Поездка на фронт имела для меня чрезвычайное значенье, и даже не столько мне показала такого, чего бы я не мог ждать или угадать, сколько внутренне меня освободила. Вдруг все оказалось очень близко, естественно и доступно, в большем сходстве с моими привычными мыслями, нежели с общепринятыми изображеньями. Не боюсь показаться хвастливым, могу сказать, что из целой и довольно большой компании ездивших, среди которых были Конст. Ал<ександрович>, Всев. Иванов и К. Симонов, больше всего по себе среди высших военных было мне, и именно со мной стали на наиболее короткую ногу в течение месяца принимавшие нас генералы. Как только устрою дела и допишу поэму, опять туда поеду.
В 1943 году у нас в Третьей армии побывали писатели, среди них Борис Леонидович Пастернак. Он нам понравился своим открытым нравом, живым и участливым отношением к людям. Его стихов я тогда не знал совсем, мало знаю и сейчас, и те, которые знаю, мне не близки, хотя верю, что они талантливы. Нам ясно было, что Пастернак – человек совсем другого происхождения, другой жизни, других литературных взглядов, чем Твардовский. Однако при всем этом он с такой искренностью восхищался «Василием Теркиным» и так интересно говорил о значении этой книги, что мы его и за это полюбили.
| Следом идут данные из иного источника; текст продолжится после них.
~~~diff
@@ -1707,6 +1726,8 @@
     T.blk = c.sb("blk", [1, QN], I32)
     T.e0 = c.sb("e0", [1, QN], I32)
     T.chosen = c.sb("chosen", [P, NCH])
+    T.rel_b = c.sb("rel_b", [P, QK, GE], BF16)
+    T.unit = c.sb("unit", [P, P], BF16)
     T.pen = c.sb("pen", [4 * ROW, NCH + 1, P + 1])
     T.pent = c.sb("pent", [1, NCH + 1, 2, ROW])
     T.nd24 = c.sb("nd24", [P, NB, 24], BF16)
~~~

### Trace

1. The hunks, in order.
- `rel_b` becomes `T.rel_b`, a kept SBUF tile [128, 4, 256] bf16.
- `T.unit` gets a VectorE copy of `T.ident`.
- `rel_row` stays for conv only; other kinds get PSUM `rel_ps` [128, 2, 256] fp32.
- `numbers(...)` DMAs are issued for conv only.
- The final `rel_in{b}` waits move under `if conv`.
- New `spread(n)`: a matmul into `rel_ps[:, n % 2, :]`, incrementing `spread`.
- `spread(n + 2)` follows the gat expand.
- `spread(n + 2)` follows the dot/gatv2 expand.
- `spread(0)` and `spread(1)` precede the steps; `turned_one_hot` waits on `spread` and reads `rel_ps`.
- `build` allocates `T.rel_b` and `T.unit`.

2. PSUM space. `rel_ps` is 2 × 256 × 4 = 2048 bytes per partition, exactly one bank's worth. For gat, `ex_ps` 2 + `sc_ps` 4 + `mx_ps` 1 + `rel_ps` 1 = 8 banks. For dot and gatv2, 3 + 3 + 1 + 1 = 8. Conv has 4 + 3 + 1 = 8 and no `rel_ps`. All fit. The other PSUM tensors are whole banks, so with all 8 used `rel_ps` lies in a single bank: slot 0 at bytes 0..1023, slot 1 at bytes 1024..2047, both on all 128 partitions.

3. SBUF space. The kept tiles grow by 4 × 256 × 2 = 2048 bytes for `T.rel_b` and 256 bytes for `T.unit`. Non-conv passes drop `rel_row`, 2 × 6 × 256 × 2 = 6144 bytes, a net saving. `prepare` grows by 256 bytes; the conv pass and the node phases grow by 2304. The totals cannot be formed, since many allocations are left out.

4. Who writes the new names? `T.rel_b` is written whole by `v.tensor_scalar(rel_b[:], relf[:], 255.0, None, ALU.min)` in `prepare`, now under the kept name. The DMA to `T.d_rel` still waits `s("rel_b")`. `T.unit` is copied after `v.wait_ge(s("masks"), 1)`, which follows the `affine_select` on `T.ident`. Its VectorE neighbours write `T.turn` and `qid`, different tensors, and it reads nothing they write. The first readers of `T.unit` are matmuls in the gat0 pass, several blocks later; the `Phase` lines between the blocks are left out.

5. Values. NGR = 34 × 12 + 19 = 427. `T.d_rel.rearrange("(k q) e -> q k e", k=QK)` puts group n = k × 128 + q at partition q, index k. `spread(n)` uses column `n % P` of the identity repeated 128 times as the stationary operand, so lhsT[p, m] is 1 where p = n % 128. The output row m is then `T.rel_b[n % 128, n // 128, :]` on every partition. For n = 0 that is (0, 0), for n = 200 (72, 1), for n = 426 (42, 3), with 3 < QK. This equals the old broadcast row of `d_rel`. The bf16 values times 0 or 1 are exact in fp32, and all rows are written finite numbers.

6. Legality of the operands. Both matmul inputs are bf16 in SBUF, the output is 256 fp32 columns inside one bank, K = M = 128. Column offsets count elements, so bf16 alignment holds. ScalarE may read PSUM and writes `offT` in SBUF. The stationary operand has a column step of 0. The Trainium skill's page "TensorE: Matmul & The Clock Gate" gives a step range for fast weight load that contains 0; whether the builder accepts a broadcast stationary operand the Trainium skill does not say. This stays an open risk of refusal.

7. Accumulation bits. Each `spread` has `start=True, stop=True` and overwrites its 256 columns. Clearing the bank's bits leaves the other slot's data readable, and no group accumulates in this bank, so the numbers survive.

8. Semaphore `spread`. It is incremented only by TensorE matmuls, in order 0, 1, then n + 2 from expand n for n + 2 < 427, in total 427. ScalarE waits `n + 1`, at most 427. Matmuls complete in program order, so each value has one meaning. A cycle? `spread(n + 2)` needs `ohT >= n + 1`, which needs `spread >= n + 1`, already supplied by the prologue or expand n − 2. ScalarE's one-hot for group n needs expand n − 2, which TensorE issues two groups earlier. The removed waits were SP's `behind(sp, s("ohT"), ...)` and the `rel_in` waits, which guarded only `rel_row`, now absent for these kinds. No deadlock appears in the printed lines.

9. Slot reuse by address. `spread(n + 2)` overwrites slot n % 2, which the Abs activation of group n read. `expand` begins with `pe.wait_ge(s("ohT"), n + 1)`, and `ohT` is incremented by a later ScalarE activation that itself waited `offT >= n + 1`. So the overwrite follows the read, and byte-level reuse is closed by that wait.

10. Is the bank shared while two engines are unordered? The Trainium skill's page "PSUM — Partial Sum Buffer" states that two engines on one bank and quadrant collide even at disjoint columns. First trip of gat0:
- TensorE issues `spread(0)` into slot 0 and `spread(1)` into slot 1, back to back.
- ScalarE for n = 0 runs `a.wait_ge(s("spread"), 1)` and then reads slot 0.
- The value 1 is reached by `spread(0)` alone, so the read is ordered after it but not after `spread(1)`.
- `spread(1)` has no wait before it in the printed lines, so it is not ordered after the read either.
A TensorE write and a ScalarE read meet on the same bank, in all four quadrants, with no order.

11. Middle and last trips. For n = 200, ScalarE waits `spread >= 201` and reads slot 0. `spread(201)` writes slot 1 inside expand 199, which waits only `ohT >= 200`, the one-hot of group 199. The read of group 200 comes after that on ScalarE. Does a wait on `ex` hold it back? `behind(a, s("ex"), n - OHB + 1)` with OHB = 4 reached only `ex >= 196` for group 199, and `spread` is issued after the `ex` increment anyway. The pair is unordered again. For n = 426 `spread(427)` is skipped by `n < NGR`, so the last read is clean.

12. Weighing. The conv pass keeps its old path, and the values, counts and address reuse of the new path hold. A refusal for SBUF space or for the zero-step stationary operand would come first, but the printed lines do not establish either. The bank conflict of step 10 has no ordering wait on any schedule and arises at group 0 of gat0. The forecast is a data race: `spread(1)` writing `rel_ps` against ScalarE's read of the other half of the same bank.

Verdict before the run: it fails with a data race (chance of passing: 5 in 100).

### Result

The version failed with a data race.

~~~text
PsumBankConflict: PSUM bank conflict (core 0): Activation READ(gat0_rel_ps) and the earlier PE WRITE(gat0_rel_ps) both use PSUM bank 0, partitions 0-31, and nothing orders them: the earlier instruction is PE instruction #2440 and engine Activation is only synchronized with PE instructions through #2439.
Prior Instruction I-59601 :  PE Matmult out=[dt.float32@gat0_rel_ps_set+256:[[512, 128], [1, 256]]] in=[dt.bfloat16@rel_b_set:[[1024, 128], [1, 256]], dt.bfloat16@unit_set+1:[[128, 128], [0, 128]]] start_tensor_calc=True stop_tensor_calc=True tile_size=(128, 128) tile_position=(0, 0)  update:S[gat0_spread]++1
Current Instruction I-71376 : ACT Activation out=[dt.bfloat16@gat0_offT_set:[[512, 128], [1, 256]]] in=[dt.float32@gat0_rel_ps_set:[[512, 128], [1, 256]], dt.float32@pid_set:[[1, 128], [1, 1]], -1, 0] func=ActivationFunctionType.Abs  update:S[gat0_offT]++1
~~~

Беседовали мы о многом… Он [Пастернак. – Примеч. авт. – сост.] умел слушать и фиксировать это своим бесконечно повторяющимся по ходу разговора «да, да, да…». Это отнюдь не значило, однако, что он с вами во всем согласен. В каком-то месте мирной беседы он неожиданно взрывался и произносил свое протяжное решительное «нн-ет!» – и все летело в тартарары. Мы спорили. А больше всего старались понять друг друга. С ним было интересно. И я бы даже сказал – легко.
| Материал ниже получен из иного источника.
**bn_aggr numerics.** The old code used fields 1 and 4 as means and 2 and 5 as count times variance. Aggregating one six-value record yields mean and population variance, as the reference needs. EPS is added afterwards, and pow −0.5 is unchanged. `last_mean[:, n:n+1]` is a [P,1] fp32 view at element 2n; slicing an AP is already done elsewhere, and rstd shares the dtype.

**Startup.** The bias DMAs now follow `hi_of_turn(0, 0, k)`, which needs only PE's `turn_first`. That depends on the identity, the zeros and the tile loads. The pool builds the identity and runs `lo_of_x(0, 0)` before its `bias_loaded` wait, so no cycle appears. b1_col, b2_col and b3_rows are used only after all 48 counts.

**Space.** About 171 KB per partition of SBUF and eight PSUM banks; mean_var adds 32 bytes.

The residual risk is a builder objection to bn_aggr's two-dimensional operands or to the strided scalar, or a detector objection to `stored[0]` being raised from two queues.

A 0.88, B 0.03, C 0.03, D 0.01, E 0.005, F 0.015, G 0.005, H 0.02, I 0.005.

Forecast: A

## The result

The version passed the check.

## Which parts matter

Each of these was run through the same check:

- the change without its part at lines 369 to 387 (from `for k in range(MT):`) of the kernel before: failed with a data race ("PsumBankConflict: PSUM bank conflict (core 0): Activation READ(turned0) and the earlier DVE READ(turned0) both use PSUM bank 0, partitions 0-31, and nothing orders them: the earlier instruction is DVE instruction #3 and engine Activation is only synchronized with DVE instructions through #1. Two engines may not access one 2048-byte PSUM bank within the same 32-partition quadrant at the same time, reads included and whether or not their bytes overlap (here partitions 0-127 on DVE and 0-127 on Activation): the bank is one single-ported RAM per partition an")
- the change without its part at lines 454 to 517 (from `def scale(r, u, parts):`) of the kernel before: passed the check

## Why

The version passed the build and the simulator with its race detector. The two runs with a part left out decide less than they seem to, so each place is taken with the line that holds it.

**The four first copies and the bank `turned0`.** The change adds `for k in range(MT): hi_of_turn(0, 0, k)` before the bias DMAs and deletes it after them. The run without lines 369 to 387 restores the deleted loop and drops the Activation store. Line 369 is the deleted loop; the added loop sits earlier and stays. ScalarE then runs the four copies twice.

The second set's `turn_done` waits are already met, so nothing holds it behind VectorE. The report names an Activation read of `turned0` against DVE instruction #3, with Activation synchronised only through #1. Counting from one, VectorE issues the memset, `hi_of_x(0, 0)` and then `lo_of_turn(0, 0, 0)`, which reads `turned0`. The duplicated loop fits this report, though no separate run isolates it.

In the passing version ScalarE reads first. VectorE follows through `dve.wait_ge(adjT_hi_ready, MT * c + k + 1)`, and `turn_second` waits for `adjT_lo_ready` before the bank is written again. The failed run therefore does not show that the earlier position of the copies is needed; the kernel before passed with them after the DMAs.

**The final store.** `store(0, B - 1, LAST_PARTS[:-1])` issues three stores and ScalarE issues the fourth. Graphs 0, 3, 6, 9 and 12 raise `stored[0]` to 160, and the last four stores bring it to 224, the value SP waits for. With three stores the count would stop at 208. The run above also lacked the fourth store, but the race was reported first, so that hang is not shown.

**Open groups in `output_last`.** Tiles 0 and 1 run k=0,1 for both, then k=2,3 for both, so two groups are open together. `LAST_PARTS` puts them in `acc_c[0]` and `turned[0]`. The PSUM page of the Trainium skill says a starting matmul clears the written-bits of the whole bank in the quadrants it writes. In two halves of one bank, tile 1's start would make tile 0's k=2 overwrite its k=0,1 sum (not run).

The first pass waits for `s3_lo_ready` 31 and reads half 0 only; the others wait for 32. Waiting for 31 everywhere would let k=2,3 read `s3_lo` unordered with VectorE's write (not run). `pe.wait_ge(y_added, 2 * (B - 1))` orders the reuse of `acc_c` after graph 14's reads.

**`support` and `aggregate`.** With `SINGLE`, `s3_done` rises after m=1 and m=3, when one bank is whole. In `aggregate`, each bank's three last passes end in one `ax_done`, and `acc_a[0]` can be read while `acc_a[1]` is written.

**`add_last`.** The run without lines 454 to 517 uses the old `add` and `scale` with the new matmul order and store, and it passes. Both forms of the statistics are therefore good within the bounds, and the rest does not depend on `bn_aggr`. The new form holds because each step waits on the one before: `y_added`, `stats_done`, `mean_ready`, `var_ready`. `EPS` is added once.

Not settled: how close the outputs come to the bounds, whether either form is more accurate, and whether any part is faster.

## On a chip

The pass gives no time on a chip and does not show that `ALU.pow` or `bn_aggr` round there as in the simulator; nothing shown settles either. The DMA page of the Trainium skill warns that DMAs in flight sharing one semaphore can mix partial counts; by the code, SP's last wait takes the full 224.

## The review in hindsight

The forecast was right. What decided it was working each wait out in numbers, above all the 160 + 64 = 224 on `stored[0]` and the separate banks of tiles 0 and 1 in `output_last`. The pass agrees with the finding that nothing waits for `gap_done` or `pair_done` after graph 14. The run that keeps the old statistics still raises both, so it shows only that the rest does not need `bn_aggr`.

Он зашел к нам сразу после своей поездки на фронт, еще в военной форме, без знаков различия и в солдатских кирзовых сапогах, счастливый и взволнованный виденным. Вероятно, машина привезла их всех в редакцию «Красной звезды», которая находилась недалеко от нас. Когда я вернулся домой, папочка сидел за столом и рассказывал, мама кормила его обедом. Зрелище разрушенных городов и деревень вызывало в нем открытую горечь, он четко понимал, что подлинное восстановление России невозможно без изменения политической системы, чего ни за что не допустят и, наоборот, готовы жертвовать всем на свете для ее сохранения. Он восхищался людьми, с которыми встречался на фронте, и видел, что они были готовы к любой работе, чтобы восстановить разрушенную жизнь, но боялся, что им этого не дадут сделать. Он вел там дневниковые записи и намеревался написать поэму. Потом она получила название «Зарево». Работа над ней оборвалась после отказа в «Правде» печатать первую главу.